Developing an artistic process which seeks ways of inhabiting the world by the non- action.
The project originates from the idiom “caerse del caballo,” materialized to the point of absurdity through its foundational piece La Caída. Cañadas develops and documents a series of practices that connect this fall, which echoes Saul on the road to Damascus, with the literalness of the stuntman’s craft. These practices also draw on gestures and ways of doing from the artist’s own childhood, where minimal acts of violence were recurrently enacted in a ludic manner. The project draws upon the poetry of Samuel Beckett, with the exhibition title itself alluding to his work.

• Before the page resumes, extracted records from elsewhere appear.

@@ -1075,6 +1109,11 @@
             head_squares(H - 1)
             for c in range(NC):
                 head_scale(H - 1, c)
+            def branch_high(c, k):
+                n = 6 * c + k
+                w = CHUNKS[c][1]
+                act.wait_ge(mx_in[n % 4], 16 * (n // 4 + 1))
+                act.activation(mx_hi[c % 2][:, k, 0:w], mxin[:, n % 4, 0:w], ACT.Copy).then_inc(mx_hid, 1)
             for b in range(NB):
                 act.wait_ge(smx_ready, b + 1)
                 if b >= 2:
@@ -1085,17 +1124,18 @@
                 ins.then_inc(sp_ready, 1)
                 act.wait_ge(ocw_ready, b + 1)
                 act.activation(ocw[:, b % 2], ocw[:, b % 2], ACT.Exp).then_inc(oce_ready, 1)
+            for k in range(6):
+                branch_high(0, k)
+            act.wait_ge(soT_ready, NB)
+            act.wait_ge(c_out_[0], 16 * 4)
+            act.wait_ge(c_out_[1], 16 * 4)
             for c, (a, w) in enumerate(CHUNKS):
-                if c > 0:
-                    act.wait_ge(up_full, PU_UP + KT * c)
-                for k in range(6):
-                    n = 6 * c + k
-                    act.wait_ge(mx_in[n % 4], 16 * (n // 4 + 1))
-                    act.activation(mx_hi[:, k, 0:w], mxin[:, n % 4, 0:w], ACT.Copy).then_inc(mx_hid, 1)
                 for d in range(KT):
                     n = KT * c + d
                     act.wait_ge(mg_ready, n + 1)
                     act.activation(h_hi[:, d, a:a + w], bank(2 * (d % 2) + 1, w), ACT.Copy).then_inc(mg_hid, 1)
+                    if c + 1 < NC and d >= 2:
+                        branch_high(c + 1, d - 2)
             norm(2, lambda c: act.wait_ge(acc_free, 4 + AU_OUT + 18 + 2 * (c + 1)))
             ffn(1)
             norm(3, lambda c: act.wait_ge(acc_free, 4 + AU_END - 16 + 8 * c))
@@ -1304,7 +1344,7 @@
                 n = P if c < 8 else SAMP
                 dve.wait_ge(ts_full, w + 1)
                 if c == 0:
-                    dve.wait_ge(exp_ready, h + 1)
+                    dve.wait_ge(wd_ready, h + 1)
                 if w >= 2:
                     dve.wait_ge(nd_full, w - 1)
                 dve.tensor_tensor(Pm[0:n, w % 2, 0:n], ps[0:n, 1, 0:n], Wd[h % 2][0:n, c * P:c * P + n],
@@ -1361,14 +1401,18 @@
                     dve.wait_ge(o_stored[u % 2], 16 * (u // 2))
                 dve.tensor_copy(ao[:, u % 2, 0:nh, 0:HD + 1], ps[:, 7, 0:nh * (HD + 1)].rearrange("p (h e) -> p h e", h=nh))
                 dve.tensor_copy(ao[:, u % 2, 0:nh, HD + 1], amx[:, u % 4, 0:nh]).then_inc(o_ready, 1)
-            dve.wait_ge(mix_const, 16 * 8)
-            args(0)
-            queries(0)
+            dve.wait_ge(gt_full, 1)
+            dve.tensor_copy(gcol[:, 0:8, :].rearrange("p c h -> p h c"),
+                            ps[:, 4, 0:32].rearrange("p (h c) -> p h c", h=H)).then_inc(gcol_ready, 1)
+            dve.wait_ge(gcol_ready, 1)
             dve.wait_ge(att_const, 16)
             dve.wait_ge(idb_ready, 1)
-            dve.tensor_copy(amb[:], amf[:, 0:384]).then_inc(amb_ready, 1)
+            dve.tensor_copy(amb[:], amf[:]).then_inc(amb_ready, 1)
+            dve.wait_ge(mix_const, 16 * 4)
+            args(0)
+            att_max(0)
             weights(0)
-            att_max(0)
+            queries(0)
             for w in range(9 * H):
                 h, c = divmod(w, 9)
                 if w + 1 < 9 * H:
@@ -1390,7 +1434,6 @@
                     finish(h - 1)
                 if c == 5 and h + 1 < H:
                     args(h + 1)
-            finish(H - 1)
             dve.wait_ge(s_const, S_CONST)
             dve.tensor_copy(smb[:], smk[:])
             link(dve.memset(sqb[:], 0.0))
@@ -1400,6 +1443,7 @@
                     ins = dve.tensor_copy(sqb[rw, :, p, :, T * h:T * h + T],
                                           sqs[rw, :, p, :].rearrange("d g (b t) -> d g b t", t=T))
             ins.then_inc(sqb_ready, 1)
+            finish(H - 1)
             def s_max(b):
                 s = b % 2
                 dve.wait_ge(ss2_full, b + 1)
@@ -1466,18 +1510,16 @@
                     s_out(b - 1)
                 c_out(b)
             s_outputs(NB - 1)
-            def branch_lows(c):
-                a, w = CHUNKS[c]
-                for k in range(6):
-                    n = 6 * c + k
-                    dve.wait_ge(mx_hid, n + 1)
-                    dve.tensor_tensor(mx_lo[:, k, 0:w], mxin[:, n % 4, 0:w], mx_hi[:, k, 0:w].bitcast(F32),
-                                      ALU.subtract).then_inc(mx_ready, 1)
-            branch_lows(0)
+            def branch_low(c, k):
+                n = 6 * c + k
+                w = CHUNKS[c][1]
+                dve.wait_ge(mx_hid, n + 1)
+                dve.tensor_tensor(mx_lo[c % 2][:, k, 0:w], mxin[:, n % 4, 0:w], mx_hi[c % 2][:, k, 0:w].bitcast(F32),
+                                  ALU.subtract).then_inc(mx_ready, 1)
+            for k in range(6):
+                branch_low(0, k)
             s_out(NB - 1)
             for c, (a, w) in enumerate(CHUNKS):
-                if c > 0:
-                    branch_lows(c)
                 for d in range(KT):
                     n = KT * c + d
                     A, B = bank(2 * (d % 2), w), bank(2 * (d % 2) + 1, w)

Through rhythmic, mechanized repetition, the project interweaves the recurring motif of the fly, Barthes’ punctum, and the figure of the mute, idiotic observer. The exploration of animal-human dialogues becomes a central axis of this heterogeneous body of work, aligned with the work of Nicanor Parra, the idiocy celebrated in Lars von Trier’s Idioterne (1998), or Hito Steyerl’s defense of the poor image, among others.
Through the interrelations among these images, the project invites viewers to engage in a dialogue with the dynamic potential inherent in non-action, uncovering the latent significance of inframince moments and its capacity to bear the weight of the contingent.
A project designed to embrace an awareness tied to stimuli,
non-linear in its approach.
There are records of actions: at times driven by reason devoid of emotion, at others emerging from the body, escaping logic—it was a necessity.
The image contends with the word, sometimes embracing it; they bear witness to destruction,
to the attempt to comprehend something, to non-action as the only possible solace.
(A reflection on the possibility of not wanting to say anything, and on the incapacity to do so.)